Foi uma gravidez conturbada e as trigêmeas nasceram prematuras de cinco meses. Depois do parto, a família enfrentou saga de nove meses com as meninas internadas. Para cuidar das crianças, Tatiana precisou abandonar a profissão de empregada doméstica. Mas faltam braços para ela dar conta da responsabilidade e são os filhos mais velhos, Pedro, de 13, e Luiz, de 9, que dão suporte nos cuidados com as irmãs. Eles inventam brincadeiras com as cadeiras de rodas, ajudam a trocar fralda e a dar comida. “A Rute sabe contar até 100”, orgulha-se Luiz.
O marido de Tatiana, Cristiano, pai das cinco crianças, fica noite e dia fora, pois, além da atividade como vigilante, pega bicos para garantir o sustento da família, que teve a despesa multiplicada. As meninas recebem, cada uma, um salário mínimo como benefício da Lei Orgânica da Assistência Social (Loas), mas o dinheiro não cobre as despesas, que incluem medicamentos, fraldas e suplemento nutricional. Como não consegue engolir, Vitória usa sonda gástrica e tem alimentação especial.
A mãe se desdobra pra atender às demandas de todos os filhos. “Ainda tenho que arrumar uma professora de braile para a Rute, que no ano que vem vai ser alfabetizada. O colégio já falou que não tem”, lista Tatiana. Todas estão matriculadas na Escola Municipal Francisco Cândido da Silva, no bairro onde a família mora. Uma vez por semana, Rute frequenta projeto no Instituto São Rafael, em Belo Horizonte.
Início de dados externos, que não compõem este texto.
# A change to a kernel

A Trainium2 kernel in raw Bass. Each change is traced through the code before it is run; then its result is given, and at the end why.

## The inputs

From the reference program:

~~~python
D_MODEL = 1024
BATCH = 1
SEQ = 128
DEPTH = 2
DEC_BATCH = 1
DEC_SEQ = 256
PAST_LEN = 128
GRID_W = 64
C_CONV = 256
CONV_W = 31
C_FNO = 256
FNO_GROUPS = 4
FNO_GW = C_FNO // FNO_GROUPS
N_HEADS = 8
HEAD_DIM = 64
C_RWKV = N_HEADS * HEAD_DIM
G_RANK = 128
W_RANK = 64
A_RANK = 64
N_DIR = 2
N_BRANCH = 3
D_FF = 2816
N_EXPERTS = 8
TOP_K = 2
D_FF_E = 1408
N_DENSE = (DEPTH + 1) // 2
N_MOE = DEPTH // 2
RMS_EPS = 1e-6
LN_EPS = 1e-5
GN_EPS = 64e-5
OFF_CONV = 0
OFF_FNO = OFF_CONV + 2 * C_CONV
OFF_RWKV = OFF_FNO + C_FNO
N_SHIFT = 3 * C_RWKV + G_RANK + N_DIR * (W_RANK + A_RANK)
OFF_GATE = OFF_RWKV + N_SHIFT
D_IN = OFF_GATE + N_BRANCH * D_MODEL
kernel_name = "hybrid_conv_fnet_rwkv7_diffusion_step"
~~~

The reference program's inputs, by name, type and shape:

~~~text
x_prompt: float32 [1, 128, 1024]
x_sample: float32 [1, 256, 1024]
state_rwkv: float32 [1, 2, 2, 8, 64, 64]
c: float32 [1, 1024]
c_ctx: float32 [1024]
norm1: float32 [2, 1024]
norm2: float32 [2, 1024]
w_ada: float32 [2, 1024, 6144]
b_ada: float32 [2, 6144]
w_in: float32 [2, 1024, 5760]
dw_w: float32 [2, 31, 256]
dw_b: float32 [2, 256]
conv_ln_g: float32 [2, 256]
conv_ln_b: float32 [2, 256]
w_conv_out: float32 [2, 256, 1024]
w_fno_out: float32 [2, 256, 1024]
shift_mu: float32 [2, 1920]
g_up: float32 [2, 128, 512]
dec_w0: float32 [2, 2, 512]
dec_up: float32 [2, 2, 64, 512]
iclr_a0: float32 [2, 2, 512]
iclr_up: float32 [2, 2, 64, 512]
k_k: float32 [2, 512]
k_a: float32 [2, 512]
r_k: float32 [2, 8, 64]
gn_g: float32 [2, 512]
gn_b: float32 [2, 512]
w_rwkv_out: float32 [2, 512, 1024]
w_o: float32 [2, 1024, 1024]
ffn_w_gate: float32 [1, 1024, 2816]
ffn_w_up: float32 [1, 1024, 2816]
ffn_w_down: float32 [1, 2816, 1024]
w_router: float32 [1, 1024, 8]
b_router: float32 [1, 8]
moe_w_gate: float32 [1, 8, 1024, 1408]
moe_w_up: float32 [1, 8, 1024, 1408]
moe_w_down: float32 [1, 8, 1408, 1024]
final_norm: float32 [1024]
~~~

Com tantas atribuições e necessidades, a família arruma tempo para comemorar e agradecer. “Domingo vai ter festa”, avisa às filhas.
SEM RESTRIÇÕES
Questionada pela reportagem, a Prefeitura de Ribeirão das Neves, por meio da Secretaria Municipal de Saúde, informou que a paciente Vitória Pacífico de Souza Rocha não consta no sistema de protocolo de laudo ou solicitação de cirurgia referente a ela. Ao contrário da informação que Tatiana recebeu, a assessoria de imprensa informou à reportagem que a AMR é parceira da secretaria e seus laudos médicos são aceitos sem restrições. Também disse que a responsável pela menor deve comparecer ao setor de protocolo da Secretaria Municipal de Saúde, com a toda a documentação.
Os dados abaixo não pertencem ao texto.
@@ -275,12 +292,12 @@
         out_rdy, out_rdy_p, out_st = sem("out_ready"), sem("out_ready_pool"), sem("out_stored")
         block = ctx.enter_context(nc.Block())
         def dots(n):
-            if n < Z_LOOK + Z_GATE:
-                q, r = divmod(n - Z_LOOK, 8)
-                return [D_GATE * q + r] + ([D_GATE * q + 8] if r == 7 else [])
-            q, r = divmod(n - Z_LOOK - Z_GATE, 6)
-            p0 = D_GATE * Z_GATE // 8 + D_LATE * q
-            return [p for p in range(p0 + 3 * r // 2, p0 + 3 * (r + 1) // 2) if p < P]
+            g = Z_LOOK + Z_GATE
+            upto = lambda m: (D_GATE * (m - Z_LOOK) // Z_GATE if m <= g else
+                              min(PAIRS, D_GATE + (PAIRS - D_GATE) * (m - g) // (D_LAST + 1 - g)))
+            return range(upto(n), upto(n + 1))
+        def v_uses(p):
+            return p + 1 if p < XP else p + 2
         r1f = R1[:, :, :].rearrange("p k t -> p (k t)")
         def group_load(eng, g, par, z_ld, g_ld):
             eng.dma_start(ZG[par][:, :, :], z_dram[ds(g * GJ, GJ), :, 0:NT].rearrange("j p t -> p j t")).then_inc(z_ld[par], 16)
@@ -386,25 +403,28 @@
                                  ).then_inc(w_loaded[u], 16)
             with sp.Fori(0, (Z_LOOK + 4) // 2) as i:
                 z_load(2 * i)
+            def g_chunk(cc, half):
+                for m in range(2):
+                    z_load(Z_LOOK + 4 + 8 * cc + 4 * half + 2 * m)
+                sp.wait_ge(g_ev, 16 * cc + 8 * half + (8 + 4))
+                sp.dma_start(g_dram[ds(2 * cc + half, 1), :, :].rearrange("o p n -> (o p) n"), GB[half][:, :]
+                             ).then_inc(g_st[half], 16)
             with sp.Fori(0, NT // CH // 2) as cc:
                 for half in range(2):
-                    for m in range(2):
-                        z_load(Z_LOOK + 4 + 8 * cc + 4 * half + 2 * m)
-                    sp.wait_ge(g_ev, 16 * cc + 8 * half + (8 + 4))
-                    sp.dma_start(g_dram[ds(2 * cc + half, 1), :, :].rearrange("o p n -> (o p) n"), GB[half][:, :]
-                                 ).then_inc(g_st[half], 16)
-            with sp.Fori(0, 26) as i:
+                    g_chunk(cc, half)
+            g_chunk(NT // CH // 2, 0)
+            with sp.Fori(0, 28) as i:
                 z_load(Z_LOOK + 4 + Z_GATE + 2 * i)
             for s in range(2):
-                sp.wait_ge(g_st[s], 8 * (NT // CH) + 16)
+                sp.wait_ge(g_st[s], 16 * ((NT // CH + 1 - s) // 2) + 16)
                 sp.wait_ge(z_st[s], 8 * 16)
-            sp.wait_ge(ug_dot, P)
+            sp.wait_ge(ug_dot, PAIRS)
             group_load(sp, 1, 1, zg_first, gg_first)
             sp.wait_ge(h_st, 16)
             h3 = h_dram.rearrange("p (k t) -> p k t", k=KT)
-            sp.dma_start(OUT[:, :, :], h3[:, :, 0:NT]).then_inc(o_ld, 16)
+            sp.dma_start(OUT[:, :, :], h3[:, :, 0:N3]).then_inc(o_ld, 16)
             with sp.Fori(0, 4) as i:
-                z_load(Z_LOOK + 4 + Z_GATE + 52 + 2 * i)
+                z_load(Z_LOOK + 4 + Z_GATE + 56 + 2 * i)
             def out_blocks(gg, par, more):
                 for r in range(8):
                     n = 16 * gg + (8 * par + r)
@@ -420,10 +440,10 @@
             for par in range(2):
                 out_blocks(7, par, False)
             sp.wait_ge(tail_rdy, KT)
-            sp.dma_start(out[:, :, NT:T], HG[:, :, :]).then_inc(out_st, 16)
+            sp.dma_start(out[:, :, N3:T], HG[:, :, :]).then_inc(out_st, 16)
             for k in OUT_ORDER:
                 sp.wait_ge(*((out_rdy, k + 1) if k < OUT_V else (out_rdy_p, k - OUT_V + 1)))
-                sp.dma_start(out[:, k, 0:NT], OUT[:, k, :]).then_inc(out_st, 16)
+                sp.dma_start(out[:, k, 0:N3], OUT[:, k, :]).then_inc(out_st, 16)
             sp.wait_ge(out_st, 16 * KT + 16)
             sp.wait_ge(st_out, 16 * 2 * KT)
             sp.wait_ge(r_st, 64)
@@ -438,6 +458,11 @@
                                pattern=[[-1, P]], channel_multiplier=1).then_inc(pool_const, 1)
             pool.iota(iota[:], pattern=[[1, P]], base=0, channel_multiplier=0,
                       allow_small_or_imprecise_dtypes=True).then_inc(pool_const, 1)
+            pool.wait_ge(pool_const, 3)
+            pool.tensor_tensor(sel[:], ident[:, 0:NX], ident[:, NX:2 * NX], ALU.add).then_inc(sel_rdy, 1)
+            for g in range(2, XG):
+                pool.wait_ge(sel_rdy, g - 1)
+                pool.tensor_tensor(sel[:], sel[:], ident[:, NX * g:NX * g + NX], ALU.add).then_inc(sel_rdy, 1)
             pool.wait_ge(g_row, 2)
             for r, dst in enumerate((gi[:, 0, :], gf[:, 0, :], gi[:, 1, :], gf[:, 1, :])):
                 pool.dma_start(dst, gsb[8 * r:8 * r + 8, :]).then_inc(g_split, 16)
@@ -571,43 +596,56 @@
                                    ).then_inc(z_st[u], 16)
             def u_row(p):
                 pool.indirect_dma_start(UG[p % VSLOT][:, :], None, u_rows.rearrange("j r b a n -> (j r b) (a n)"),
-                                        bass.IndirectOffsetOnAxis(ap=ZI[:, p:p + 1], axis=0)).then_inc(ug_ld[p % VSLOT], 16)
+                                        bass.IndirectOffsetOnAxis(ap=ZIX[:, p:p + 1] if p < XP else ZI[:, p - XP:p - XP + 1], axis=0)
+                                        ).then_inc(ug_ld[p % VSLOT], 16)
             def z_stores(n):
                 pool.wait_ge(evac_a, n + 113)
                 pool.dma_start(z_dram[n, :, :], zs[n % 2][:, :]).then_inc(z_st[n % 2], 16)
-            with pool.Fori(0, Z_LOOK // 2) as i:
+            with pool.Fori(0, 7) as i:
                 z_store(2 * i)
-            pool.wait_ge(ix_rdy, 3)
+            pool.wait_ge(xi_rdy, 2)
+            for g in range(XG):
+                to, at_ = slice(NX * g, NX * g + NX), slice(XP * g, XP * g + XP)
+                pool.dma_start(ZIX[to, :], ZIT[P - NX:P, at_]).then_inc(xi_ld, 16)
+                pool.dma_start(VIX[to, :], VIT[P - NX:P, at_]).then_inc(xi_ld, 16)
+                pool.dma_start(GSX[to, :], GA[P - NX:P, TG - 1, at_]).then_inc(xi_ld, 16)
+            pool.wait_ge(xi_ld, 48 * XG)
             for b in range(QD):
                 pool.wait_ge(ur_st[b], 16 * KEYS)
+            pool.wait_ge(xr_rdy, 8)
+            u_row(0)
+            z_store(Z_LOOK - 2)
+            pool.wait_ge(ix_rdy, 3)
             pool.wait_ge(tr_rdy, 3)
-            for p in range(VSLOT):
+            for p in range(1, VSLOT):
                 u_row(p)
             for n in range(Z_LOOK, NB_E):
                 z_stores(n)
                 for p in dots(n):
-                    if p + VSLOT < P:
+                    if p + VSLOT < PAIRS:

O Hospital da Baleia reiterou que se prontifica a dar a assistência, caso a paciente seja cadastrada e encaminhada pela Prefeitura de Ribeirão das Neves para o atendimento pelo SUS. “O caso de Vitória veio na modalidade particular e, como o Hospital da Baleia não possui atendimento primário, não conseguimos cadastrá-la na fila do SUS”, informa a nota. A prefeitura de Neves não deu retorno a respeito do acompanhamento escolar para crianças cegas na educação infantil.